Posté le 04.07.2021 19:48
Bonjour,
Je souhaite trouver des détails sur les conditions de vie d'autrefois des meuniers dans le val d'Anniviers. Pourriez-vous m'indiquer des sources? Merci et bonne journée

Bonjour,

On ne peut imaginer un village « typique » sans moulin. Le moulin relève d’une technologie pré-industrielle où l’énergie naturelle de l’eau transmet la force à une mécanique sans mystère. Celle-ci est actionnée par le meunier qui fait indissociablement partie de toute vie villageoise.

Dans le volume 112 du Romanica Helvetica, « Le val d’Anniviers, vie traditionnelle et culture matérielle basées sur le patois de Saint-Luc », par Willy Gyr, remanié et édité par Rose-Claire Schüle ; Francke Verlag, Basel und Tübingen, 1994, l’auteur décrit ainsi la vie des meuniers : « Dans le Val d’Anniviers, comme ailleurs en Valais, chaque village possède un ou plusieurs moulins où ses habitants viennent, à tour de rôle, moudre leur blé, seigle, voire même un peu de maïs. Les Anniviards se méfient des meuniers de la plaine, ils préfèrent les moulins primitifs de leur hameau parce que là, ils sont sûrs d’avoir la farine du grain qu’ils ont apporté.
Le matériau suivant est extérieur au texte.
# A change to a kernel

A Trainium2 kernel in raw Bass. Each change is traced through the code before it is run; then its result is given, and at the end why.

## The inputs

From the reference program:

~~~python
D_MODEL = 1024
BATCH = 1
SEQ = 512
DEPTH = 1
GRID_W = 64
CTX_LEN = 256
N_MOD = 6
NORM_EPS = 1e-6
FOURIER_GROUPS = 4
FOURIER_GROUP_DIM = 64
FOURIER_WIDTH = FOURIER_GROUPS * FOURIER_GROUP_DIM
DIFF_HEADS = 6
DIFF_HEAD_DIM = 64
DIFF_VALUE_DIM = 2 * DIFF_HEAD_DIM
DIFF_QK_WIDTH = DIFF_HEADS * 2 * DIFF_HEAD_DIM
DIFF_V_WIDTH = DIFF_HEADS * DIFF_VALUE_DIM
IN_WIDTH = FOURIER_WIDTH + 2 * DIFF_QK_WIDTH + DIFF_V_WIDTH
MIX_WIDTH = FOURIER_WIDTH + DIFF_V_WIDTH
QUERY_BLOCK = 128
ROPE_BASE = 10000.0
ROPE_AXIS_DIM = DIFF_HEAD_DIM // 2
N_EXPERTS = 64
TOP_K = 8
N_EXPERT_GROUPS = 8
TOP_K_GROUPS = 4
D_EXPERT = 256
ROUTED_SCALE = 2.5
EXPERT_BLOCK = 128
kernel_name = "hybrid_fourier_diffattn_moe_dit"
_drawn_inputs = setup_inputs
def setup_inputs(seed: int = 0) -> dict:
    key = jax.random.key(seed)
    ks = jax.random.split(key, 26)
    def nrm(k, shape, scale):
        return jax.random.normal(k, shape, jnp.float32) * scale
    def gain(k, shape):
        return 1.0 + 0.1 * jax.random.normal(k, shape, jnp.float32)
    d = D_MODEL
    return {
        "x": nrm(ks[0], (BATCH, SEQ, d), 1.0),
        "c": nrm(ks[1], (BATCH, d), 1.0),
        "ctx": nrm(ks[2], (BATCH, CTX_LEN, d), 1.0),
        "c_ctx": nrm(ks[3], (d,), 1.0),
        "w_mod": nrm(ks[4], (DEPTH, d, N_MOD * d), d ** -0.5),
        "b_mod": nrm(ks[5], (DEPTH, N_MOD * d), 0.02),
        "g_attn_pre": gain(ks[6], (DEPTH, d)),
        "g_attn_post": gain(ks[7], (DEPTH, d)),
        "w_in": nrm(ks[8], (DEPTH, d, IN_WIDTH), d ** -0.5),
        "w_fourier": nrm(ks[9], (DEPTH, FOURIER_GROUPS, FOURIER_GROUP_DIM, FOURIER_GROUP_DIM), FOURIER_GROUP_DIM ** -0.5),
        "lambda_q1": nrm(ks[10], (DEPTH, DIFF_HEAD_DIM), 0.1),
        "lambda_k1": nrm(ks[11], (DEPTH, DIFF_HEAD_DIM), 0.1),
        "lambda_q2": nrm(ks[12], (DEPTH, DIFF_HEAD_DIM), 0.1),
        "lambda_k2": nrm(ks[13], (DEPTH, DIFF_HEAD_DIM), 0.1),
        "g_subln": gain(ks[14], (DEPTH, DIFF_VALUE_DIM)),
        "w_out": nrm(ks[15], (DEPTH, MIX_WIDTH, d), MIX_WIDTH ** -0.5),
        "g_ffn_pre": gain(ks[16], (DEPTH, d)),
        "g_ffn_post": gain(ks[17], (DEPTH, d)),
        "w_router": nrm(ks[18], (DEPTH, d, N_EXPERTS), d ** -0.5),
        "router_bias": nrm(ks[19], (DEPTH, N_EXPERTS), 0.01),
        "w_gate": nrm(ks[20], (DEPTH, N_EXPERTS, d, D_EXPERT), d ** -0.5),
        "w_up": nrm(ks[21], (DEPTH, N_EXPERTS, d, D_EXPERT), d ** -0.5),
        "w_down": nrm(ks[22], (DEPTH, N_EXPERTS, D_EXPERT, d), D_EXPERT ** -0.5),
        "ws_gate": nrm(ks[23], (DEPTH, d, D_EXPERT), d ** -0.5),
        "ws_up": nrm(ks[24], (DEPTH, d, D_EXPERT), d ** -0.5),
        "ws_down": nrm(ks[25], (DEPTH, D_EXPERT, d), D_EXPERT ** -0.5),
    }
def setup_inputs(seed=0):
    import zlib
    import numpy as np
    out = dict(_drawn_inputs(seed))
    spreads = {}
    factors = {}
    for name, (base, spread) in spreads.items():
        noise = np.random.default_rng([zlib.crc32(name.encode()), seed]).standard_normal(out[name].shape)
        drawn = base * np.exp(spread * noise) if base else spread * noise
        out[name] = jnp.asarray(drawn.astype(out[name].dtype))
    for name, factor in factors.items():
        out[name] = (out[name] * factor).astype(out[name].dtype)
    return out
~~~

Les moulins appartiennent habituellement aux bourgeoisies qui surveillent leur fonctionnement. Presque partout, le travail est effectué par un meunier ou, exceptionnellement, par une meunière. A Chandolin, où les deux moulins sont la propriété de consortages, chaque paysan moud son grain lui-même, ce qui amène maints désavantages.

La charge de meunier est une place peu convoitée. A Ayer, il n’y a pas eu de meunier pendant plusieurs années. Le meunier ne percevait pas de salaire, mais il était obligé de faire marcher le moulin chaque fois qu’on lui en faisait la demande. D’autres communes plus généreuses offrent des conditions plus intéressantes : à Saint-Luc, le meunier touche un traitement de 400 frs par an, et il a droit, en plus, à une mesure de 1,5 litre de farine par 15 litres de grain, mais la moitié en revient à la bourgeoisie pour couvrir les frais d’administration. Le poste se met  à l’enchère et le prétendant doit promettre de le remplir pendant 5 ans. Pour faciliter son travail, le meunier réduit son activité à trois périodes par an dont la durée est affichée sur la place publique. Les périodes sont fixées à 15 jours dans la première moitié du mois de juin, 15 jours dans la seconde moitié du mois d’octobre et 20 jours au mois de janvier. Le meunier n’est pas obligé de moudre en dehors de ces périodes.
A St-Luc, les  moulins proprement dits comprennent 4 bâtiments, dont deux pour les moulins à blé, un pour le moulin à maïs et une habitation temporaire pour le meunier. Cette dernière qui date de 1793, n’a qu’une cuisine avec un âtre et une chambre avec un lit, un grand bahut et un tout vieux poêle en pierre ollaire. Il y a aussi une cave. Le bahut pour le grain revenant au meunier est divisé en quatre compartiments dont deux sont réservés au seigle. Les deux autres au froment et au maïs. A la cuisine se trouve une vieille marmite de 50 cm de diamètre, dans laquelle on chauffait autrefois l’eau pour fouler le drap au foulon […] C’est dans cette maison que le meunier passe la nuit durant les périodes de travail au moulin. […].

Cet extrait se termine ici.